Basins of convergence of equilibrium points in the generalized Hill problem

TL;DR

This paper investigates how the basins of attraction for equilibrium points in the generalized Hill problem change with parameters, revealing complex geometries and stability properties using numerical methods.

Contribution

It provides a detailed numerical analysis of the basins of convergence and their dependence on the perturbation parameter in the generalized Hill problem.

Findings

Basins of attraction vary significantly with perturbation parameter.

The geometry of convergence domains is highly complex.

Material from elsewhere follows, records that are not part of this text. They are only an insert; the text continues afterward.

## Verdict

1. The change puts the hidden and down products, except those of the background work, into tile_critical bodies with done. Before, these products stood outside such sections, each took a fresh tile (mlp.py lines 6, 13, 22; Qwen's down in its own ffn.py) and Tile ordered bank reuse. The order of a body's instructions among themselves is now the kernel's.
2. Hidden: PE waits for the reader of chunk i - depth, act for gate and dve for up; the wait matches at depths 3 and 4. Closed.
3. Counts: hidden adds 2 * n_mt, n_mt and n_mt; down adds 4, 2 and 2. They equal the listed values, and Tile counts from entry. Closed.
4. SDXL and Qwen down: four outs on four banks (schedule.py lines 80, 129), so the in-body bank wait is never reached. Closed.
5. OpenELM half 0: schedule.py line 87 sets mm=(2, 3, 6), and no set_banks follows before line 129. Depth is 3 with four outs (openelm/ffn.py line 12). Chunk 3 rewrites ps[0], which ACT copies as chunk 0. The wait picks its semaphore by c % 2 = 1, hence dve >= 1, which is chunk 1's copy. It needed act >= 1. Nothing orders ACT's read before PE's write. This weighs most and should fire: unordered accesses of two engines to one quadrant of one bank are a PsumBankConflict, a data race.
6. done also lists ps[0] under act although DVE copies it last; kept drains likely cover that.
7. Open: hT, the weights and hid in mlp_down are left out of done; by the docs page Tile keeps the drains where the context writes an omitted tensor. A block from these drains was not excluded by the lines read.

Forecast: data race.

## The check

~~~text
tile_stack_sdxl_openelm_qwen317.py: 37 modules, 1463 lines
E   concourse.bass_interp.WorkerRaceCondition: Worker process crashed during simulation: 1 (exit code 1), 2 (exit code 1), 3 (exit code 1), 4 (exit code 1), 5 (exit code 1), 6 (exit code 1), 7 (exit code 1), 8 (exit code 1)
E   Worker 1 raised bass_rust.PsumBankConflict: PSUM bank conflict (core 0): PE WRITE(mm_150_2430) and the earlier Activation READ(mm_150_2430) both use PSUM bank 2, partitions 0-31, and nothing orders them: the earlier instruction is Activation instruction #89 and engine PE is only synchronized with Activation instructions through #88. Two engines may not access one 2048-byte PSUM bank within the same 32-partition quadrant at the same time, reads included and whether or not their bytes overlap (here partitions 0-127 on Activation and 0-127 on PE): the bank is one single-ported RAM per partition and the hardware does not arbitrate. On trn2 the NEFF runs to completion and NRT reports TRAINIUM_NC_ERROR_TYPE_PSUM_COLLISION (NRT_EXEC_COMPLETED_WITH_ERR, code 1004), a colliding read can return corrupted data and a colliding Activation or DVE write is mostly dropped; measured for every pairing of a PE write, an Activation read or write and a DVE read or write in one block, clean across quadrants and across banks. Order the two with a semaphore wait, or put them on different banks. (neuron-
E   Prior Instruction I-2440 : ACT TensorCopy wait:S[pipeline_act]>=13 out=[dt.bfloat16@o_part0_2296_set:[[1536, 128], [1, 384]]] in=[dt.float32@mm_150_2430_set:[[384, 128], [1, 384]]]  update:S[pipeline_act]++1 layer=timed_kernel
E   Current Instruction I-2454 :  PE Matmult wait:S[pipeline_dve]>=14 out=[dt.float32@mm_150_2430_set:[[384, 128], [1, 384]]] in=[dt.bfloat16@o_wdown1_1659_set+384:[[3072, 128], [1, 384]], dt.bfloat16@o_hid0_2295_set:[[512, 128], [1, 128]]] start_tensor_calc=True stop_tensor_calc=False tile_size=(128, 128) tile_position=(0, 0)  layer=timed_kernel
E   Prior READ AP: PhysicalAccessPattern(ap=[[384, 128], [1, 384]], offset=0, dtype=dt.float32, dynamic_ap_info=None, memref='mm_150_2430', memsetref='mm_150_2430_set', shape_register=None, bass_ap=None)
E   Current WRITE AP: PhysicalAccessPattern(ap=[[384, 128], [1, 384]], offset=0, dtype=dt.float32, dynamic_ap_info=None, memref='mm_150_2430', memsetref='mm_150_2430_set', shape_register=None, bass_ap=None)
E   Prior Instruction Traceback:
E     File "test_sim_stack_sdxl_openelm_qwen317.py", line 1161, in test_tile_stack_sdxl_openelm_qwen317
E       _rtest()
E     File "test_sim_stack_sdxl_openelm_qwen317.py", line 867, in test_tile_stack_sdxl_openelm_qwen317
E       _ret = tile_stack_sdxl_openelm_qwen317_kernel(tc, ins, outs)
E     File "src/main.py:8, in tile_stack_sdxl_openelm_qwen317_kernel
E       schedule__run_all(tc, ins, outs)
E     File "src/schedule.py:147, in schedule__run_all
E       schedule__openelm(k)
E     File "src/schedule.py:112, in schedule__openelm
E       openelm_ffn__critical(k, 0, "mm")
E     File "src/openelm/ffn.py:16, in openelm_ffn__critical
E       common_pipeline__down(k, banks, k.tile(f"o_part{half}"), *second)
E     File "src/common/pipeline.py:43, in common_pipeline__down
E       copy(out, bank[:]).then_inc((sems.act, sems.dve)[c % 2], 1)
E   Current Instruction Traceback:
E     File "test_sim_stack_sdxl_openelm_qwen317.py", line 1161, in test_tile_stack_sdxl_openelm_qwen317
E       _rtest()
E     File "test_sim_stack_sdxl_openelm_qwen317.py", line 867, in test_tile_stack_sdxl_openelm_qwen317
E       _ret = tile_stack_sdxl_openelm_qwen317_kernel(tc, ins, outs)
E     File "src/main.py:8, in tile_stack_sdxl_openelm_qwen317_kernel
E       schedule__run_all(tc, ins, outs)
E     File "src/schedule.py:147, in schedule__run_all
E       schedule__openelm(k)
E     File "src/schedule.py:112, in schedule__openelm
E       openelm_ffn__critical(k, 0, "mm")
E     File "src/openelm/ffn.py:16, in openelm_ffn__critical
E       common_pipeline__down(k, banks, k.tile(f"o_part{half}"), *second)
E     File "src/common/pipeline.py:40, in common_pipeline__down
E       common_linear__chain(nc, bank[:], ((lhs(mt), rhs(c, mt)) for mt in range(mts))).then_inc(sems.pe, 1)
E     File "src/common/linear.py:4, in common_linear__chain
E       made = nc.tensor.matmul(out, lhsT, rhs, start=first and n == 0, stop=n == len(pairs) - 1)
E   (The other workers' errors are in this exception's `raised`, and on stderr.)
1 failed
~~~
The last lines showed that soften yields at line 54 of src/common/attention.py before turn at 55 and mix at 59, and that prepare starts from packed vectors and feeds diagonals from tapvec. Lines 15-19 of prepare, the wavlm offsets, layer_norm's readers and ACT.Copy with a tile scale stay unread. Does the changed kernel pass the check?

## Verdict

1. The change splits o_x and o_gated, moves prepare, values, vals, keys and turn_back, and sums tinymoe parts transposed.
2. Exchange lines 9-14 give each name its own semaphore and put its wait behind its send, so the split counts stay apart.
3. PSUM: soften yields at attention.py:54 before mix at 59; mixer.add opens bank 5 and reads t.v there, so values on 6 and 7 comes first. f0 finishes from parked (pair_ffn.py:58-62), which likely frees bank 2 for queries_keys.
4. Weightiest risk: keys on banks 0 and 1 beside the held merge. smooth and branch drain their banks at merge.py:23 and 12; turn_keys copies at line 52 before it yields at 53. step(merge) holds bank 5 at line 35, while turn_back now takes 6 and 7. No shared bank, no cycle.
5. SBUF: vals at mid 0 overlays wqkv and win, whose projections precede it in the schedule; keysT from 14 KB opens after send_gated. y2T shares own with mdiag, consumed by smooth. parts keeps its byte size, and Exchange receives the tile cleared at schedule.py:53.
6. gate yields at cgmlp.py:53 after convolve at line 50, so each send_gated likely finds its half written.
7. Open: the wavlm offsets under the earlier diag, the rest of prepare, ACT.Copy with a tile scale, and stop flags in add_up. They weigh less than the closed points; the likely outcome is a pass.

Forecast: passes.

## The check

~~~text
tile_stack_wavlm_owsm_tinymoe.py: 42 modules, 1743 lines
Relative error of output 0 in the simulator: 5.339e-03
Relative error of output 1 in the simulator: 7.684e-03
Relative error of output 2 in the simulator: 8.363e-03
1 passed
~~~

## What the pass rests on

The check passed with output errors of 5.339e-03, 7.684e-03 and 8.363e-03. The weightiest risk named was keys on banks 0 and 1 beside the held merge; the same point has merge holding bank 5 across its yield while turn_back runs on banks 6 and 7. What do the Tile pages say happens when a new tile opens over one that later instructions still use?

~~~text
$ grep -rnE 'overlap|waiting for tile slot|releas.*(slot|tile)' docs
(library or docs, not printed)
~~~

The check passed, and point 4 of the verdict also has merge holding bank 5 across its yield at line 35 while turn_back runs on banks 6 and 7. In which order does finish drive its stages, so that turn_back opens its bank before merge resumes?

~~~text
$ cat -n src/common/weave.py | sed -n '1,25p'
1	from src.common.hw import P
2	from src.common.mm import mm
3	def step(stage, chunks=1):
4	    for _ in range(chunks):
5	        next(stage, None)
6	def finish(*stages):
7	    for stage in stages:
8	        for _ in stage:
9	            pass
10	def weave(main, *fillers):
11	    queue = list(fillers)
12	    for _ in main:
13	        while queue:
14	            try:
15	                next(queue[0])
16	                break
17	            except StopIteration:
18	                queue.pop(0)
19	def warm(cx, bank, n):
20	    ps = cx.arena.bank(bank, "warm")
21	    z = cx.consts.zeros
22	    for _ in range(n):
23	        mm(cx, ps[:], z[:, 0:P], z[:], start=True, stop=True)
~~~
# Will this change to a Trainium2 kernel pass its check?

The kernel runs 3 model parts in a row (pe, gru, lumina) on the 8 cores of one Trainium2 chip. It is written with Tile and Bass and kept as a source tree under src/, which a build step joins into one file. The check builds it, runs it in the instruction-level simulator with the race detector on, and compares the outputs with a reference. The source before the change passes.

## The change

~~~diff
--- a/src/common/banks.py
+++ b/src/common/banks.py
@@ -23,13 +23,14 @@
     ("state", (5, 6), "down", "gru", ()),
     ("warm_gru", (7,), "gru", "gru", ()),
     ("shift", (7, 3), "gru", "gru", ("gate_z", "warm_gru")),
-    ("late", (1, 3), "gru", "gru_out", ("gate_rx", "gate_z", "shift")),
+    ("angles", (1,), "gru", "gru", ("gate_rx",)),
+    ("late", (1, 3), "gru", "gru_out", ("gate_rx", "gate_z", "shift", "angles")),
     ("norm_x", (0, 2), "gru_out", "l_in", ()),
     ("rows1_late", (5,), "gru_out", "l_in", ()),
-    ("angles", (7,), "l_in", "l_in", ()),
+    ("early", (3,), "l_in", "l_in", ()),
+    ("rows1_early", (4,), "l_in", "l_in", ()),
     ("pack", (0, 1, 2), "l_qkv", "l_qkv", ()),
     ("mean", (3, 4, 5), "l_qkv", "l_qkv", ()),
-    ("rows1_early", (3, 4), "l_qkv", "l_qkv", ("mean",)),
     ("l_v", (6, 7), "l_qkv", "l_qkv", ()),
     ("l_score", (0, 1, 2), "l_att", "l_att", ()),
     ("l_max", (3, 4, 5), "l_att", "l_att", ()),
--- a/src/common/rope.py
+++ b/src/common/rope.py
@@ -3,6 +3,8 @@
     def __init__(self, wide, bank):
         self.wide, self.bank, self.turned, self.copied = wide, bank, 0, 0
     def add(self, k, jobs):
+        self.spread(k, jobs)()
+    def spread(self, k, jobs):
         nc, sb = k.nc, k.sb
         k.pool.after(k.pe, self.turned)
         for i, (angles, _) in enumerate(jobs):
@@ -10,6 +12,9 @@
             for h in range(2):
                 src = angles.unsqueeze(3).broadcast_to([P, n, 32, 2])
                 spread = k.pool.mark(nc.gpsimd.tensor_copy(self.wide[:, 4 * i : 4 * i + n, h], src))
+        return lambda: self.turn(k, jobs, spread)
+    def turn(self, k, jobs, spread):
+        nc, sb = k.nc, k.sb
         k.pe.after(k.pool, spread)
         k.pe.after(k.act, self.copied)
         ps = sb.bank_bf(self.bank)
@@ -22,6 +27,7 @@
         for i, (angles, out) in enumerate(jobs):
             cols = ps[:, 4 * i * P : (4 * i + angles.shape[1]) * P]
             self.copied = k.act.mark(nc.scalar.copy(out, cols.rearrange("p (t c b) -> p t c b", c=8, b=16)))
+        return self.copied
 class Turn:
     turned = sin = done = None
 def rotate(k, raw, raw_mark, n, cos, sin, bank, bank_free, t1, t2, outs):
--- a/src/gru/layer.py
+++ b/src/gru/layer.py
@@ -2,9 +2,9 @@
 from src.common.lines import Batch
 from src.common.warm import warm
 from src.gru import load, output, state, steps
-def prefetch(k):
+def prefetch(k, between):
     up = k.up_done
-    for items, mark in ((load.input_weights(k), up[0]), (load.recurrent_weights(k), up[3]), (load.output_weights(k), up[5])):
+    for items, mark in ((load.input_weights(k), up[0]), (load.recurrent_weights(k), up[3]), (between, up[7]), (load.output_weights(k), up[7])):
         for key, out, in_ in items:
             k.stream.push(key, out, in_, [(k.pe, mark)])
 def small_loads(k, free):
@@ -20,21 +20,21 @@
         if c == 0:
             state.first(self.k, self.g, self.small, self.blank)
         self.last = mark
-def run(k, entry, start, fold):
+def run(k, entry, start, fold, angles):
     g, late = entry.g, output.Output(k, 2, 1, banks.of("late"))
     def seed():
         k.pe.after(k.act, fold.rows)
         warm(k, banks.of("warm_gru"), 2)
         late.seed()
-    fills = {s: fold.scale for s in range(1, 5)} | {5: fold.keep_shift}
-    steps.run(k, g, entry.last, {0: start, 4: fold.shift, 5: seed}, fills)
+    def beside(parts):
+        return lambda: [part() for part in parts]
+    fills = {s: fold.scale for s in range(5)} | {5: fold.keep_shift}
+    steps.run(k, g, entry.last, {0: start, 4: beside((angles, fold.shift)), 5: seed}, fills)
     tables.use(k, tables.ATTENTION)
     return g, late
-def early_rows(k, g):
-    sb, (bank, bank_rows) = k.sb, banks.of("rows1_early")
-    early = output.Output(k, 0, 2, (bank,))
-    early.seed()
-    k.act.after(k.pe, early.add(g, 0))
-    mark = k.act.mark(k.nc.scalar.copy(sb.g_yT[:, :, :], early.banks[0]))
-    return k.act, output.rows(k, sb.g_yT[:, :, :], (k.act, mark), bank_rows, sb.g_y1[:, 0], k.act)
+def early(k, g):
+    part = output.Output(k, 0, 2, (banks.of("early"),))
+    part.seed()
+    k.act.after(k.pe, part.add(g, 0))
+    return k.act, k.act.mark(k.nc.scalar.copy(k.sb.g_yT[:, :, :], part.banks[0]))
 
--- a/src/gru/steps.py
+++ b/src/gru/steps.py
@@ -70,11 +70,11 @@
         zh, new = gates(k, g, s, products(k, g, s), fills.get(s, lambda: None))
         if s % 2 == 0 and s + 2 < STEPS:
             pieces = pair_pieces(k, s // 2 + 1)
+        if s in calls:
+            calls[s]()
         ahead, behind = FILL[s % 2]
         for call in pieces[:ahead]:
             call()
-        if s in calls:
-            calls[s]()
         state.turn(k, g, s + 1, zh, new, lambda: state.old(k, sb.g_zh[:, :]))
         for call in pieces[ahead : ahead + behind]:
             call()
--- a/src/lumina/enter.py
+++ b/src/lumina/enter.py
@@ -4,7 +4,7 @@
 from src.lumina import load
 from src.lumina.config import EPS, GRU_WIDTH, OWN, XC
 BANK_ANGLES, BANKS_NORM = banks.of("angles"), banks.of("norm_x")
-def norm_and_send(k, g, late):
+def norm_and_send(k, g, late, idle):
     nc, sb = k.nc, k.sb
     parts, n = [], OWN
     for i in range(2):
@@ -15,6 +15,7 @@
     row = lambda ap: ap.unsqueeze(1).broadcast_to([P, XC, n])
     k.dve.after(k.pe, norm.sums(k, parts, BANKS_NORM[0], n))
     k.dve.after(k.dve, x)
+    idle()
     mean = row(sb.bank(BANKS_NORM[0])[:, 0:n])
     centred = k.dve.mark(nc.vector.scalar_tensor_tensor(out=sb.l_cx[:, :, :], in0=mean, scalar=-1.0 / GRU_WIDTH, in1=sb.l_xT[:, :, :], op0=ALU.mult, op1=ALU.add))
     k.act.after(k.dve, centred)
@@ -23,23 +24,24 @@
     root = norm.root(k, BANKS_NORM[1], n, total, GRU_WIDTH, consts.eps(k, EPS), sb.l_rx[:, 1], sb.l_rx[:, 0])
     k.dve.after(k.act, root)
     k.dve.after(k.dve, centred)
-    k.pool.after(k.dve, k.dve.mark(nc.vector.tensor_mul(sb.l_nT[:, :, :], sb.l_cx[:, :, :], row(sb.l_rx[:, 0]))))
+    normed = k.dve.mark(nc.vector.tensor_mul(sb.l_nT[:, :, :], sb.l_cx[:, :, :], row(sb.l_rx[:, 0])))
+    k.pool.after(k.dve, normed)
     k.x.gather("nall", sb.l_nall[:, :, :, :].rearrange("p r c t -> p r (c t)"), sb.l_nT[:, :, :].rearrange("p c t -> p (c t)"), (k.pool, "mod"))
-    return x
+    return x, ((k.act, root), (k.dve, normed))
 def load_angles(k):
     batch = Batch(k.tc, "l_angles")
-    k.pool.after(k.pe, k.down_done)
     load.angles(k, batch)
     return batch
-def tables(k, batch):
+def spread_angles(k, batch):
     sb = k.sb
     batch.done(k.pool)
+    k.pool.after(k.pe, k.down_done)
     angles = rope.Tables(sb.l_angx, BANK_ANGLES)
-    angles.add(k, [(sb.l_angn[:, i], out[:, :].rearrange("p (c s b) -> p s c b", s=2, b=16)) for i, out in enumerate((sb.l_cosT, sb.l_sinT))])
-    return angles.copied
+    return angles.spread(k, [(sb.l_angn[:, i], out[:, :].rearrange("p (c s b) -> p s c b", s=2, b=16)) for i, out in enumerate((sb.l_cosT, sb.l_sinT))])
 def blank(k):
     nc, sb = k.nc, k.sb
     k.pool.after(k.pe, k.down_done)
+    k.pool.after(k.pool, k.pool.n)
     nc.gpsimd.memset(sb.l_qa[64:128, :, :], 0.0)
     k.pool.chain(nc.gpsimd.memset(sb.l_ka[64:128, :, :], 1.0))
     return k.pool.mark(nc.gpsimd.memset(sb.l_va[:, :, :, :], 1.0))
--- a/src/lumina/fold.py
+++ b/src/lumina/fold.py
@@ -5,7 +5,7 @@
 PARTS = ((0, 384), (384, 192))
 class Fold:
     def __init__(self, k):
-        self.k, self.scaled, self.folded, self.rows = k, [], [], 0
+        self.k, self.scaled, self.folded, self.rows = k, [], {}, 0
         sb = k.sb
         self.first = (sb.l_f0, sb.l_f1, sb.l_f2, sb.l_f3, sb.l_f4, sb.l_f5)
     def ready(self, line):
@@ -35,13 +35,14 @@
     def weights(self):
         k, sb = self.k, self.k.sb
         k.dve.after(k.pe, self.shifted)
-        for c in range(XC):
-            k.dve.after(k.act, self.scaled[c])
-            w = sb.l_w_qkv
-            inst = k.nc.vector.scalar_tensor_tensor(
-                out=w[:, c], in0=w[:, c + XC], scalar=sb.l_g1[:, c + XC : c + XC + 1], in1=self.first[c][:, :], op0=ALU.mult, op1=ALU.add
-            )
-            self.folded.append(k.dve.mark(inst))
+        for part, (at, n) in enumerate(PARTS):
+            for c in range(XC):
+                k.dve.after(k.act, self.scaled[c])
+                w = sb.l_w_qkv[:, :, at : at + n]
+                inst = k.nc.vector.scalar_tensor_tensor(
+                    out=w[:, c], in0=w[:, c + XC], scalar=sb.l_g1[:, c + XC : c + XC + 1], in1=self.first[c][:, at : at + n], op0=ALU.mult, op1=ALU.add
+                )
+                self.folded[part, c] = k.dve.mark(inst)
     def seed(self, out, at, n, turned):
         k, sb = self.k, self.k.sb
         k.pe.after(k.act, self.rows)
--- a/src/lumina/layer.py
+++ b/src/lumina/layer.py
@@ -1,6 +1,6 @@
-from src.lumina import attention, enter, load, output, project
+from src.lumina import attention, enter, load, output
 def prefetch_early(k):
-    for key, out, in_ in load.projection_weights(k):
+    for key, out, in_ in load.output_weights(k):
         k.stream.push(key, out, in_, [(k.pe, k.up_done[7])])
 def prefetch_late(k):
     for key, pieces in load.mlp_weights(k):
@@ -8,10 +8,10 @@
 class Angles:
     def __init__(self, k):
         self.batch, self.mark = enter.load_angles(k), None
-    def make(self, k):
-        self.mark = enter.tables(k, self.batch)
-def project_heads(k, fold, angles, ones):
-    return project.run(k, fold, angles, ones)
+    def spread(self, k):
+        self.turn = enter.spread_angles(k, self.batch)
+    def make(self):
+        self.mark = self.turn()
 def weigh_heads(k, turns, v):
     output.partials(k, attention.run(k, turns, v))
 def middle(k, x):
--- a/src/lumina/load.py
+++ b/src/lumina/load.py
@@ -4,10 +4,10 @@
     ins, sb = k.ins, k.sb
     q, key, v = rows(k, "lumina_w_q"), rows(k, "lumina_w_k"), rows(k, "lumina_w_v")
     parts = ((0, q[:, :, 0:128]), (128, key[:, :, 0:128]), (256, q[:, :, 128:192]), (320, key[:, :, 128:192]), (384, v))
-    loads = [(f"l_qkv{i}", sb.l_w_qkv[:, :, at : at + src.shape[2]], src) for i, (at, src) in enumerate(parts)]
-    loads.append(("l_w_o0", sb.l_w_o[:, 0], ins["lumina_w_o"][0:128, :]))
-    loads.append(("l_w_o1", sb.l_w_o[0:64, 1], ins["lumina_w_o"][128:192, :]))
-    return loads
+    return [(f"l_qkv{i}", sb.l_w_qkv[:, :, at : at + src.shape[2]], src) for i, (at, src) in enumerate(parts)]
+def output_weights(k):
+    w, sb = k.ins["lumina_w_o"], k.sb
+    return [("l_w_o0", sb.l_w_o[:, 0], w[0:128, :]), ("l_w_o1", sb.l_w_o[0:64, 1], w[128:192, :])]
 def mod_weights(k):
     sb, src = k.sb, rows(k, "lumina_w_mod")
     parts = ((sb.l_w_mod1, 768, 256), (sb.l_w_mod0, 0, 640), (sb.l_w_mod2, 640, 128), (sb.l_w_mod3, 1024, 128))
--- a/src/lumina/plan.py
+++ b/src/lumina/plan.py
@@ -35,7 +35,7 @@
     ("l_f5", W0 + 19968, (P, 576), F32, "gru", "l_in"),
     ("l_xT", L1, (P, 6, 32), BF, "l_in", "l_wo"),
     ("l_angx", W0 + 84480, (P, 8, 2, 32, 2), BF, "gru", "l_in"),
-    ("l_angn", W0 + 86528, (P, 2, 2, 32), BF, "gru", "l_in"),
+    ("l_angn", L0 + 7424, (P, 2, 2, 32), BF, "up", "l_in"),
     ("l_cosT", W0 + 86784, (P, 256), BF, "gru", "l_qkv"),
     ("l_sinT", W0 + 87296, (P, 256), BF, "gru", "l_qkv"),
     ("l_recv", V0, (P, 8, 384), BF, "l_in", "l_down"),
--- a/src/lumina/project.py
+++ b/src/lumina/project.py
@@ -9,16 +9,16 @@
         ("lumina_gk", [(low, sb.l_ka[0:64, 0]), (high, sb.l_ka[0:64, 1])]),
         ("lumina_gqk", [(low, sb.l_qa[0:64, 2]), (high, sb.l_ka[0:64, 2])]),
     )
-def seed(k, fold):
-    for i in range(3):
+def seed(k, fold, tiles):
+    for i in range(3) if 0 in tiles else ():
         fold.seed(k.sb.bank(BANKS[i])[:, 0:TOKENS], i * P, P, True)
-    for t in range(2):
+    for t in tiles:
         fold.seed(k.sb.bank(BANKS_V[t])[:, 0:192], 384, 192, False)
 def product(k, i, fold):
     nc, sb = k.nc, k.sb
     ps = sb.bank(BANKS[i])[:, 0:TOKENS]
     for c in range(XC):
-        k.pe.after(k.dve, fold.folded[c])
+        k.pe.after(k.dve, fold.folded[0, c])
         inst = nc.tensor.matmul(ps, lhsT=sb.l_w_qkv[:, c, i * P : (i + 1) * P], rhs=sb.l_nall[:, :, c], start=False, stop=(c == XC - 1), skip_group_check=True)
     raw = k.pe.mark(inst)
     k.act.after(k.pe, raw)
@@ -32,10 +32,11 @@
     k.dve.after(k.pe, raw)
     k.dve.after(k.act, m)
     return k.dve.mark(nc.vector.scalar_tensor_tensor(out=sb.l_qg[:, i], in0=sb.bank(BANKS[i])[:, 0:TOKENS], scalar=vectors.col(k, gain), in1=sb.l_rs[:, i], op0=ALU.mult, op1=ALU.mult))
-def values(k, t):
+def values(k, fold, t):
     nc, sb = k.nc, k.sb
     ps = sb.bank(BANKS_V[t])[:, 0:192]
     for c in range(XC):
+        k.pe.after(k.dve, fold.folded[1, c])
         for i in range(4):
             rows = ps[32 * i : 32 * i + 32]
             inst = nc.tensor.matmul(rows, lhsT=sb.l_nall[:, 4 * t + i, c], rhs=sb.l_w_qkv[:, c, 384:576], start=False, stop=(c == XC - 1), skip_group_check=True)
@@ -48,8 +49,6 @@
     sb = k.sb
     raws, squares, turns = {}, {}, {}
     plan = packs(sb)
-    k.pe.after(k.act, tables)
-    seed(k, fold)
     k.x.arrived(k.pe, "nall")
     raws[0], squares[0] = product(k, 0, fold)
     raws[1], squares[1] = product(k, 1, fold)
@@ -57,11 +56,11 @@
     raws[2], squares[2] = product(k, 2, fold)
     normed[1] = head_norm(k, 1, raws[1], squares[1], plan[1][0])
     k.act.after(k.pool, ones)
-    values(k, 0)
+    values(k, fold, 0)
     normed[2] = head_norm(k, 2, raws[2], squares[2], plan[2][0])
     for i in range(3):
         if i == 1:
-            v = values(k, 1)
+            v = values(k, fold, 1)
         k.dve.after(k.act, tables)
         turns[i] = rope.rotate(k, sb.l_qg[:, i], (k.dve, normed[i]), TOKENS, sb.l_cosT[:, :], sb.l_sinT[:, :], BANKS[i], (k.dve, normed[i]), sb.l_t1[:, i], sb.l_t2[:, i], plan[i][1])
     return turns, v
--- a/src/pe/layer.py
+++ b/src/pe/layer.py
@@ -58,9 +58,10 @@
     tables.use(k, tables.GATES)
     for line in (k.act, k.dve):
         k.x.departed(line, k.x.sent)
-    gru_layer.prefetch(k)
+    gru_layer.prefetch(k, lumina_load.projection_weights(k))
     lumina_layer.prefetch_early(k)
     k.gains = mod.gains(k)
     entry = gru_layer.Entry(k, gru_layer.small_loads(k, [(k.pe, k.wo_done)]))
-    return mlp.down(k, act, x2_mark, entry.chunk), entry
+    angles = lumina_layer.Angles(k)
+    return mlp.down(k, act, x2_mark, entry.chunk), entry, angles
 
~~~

Basin entropy and iteration counts are correlated.

Abstract

The Newton-Raphson basins of attraction, associated with the libration points (attractors), are revealed in the generalized Hill problem. The parametric variation of the position and the linear stability of the equilibrium points is determined, when the value of the perturbation parameter $\epsilon$ varies. The multivariate Newton-Raphson iterative scheme is used to determine the attracting domains on several types of two-dimensional planes. A systematic and thorough numerical investigation is performed in order to demonstrate the influence of the perturbation parameter on the geometry as well as of the basin entropy of the basins of convergence. The correlations between the basins of attraction and the corresponding required number of iterations are also illustrated and discussed. Our numerical analysis strongly indicates that the evolution of the attracting regions in this dynamical system is an extremely complicated yet very interesting issue.